## Brief
Check each line of the material below for "raised", then copy the ones that contain it.

## Available data
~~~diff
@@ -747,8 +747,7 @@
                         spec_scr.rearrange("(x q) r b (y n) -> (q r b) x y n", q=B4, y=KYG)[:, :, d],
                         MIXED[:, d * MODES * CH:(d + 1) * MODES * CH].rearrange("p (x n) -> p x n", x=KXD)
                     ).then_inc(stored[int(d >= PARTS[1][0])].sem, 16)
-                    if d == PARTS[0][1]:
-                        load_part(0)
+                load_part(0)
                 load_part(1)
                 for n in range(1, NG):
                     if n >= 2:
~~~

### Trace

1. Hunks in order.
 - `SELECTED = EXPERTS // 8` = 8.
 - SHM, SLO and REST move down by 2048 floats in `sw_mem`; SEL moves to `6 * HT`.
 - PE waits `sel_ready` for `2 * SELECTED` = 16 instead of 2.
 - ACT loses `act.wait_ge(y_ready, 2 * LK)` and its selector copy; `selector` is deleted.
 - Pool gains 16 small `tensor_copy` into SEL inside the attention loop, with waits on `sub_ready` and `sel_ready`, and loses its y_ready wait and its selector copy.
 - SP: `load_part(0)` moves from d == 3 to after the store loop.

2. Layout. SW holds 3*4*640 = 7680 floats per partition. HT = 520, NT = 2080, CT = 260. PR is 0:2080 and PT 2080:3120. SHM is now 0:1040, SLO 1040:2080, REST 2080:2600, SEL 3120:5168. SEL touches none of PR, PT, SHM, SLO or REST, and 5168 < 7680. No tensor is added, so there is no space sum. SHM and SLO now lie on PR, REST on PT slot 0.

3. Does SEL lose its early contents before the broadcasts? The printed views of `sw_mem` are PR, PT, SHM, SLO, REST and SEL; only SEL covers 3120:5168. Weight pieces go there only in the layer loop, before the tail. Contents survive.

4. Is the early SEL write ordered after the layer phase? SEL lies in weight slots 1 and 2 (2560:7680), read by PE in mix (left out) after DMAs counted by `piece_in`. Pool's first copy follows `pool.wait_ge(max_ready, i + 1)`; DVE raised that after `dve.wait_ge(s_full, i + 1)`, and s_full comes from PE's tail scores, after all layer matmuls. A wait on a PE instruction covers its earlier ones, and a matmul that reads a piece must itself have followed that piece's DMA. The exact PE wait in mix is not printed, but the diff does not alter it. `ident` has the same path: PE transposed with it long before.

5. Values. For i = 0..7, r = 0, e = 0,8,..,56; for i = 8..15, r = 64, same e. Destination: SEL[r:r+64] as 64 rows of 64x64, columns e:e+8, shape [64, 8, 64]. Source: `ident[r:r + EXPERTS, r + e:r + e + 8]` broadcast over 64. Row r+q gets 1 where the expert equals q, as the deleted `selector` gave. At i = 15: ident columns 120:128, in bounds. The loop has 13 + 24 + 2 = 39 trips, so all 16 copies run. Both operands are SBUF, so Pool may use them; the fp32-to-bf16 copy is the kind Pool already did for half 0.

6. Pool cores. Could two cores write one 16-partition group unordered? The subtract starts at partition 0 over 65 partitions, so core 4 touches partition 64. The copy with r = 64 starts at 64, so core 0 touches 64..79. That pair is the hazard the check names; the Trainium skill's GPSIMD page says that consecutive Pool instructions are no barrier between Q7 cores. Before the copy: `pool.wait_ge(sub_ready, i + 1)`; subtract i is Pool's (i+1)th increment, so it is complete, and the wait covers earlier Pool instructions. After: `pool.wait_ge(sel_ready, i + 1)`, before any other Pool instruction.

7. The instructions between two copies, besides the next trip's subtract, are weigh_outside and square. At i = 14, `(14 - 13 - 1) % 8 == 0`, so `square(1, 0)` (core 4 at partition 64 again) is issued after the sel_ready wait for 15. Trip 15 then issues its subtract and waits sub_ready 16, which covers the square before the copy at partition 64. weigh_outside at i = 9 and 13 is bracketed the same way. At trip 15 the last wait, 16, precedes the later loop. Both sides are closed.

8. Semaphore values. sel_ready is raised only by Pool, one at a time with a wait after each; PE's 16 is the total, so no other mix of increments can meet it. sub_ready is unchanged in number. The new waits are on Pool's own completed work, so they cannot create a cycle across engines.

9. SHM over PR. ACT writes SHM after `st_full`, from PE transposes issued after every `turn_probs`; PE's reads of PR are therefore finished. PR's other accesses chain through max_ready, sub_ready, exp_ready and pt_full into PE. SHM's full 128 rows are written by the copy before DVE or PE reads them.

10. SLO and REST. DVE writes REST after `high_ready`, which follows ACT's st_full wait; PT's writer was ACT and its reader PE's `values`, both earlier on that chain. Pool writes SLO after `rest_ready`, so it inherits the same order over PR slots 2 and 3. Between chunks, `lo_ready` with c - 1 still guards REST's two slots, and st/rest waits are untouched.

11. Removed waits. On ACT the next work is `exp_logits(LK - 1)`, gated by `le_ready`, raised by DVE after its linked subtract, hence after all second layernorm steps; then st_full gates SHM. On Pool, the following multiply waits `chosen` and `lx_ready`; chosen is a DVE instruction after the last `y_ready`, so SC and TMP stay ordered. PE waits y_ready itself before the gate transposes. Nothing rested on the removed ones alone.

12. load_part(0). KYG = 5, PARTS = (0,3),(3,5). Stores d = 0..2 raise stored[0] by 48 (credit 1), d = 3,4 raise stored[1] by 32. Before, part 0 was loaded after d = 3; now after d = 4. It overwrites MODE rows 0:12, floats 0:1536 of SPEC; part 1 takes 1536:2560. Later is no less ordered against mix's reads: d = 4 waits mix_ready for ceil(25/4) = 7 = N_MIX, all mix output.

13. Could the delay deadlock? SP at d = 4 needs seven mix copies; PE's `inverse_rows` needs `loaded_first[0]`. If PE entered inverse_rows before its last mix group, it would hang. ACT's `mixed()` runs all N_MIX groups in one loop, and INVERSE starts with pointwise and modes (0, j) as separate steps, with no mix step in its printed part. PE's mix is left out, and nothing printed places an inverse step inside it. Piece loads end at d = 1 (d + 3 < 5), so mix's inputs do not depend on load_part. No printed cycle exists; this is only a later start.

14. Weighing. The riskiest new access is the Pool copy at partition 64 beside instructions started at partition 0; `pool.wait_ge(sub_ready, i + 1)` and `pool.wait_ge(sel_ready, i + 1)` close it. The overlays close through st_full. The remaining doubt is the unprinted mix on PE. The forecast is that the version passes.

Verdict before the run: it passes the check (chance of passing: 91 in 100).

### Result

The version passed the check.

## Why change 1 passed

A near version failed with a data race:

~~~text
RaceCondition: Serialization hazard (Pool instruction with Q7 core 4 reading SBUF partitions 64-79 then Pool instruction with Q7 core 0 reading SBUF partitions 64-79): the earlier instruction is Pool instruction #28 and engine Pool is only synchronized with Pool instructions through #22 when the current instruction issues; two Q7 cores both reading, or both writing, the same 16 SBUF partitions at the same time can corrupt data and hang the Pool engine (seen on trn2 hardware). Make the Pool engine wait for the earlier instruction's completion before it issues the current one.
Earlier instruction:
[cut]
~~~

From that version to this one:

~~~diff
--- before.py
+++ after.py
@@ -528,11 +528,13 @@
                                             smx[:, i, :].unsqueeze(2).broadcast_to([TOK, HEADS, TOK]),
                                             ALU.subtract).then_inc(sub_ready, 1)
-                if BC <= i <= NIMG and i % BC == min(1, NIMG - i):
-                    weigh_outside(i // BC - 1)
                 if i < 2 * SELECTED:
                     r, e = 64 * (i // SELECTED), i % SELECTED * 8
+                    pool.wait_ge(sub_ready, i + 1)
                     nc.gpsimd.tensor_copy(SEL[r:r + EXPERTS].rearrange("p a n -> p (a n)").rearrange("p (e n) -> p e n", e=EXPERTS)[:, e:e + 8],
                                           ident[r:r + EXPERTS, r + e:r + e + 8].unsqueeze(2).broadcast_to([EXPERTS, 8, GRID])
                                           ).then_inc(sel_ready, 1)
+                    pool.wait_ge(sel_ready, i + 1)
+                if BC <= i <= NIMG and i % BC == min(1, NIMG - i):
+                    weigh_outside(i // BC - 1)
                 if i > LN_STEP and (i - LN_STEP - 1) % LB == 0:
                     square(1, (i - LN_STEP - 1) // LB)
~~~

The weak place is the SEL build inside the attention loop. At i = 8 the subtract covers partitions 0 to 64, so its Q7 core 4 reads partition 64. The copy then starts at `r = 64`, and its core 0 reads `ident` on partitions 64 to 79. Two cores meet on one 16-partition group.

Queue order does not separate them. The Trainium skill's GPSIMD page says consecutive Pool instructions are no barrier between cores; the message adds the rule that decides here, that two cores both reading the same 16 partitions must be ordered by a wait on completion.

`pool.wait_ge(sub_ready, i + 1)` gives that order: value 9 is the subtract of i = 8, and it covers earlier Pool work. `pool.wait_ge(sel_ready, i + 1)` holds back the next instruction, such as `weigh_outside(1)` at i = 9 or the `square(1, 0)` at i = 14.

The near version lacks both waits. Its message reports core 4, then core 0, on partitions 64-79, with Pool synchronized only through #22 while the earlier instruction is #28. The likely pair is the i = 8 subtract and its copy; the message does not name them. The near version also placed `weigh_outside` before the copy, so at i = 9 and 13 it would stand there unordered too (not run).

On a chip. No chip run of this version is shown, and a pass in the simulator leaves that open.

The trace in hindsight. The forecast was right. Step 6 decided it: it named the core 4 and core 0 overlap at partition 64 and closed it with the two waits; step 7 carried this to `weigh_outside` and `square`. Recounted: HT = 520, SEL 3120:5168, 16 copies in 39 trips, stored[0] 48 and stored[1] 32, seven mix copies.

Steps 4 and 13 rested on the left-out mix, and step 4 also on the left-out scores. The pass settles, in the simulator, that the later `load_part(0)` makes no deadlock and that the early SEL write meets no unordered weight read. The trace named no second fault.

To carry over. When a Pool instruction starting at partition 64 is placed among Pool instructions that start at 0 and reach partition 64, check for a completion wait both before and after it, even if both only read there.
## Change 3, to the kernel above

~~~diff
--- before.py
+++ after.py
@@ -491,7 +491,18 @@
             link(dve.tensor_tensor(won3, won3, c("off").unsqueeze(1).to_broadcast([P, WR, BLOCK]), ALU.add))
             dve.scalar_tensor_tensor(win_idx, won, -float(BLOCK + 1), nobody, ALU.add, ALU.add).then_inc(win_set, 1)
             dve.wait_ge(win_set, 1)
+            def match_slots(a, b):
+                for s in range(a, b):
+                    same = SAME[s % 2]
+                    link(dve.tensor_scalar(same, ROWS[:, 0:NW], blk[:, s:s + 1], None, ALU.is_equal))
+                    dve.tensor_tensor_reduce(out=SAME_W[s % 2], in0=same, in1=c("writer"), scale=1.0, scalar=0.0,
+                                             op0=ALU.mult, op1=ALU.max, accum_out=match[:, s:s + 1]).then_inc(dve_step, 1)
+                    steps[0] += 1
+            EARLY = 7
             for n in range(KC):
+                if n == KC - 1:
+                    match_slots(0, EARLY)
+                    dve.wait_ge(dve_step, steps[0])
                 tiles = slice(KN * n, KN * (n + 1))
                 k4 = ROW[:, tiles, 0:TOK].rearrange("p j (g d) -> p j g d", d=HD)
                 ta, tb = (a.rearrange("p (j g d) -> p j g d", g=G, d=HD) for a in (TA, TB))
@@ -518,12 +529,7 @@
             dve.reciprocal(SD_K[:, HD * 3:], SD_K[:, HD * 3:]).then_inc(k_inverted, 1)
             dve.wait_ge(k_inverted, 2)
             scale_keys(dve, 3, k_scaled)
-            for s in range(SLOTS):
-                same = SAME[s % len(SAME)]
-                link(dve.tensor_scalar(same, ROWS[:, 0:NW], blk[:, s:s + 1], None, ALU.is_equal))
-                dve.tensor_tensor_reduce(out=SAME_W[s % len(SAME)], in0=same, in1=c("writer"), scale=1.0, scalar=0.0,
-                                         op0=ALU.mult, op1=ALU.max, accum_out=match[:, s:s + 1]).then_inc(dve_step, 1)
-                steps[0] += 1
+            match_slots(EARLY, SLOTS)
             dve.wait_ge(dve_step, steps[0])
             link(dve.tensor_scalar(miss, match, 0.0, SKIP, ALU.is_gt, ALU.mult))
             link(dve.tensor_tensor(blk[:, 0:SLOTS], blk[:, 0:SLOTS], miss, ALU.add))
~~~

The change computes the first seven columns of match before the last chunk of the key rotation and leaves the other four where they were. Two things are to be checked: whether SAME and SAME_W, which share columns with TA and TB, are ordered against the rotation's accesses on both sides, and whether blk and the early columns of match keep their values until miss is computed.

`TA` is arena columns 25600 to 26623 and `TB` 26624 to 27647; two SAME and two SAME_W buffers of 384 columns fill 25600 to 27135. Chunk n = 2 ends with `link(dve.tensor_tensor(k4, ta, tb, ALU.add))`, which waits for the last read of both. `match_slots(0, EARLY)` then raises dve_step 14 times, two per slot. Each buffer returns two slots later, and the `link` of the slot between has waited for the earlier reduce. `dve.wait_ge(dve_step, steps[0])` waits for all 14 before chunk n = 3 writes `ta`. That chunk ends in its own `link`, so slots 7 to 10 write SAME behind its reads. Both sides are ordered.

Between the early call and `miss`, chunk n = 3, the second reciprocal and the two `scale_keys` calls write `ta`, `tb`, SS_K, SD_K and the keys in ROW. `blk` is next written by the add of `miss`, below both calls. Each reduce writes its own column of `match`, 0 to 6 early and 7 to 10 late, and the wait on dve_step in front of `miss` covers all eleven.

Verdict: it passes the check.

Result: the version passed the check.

## Task answer
4. Is the early SEL write ordered after the layer phase? SEL lies in weight slots 1 and 2 (2560:7680), read by PE in mix (left out) after DMAs counted by `piece_in`. Pool's first copy follows `pool.wait_ge(max_ready, i + 1)`; DVE raised that after `dve.wait_ge(s_full, i + 1)`, and s_full comes from PE's tail scores, after all layer matmuls. A wait on a PE instruction covers its earlier ones, and a matmul that reads a piece must itself have followed that piece's DMA. The exact PE wait in mix is not printed, but the diff does not alter it. `ident` has the same path: PE transposed with it long before.
8. Semaphore values. sel_ready is raised only by Pool, one at a time with a wait after each; PE's 16 is the total, so no other mix of increments can meet it. sub_ready is unchanged in number. The new waits are on Pool's own completed work, so they cannot create a cycle across engines.
11. Removed waits. On ACT the next work is `exp_logits(LK - 1)`, gated by `le_ready`, raised by DVE after its linked subtract, hence after all second layernorm steps; then st_full gates SHM. On Pool, the following multiply waits `chosen` and `lx_ready`; chosen is a DVE instruction after the last `y_ready`, so SC and TMP stay ordered. PE waits y_ready itself before the gate transposes. Nothing rested on the removed ones alone.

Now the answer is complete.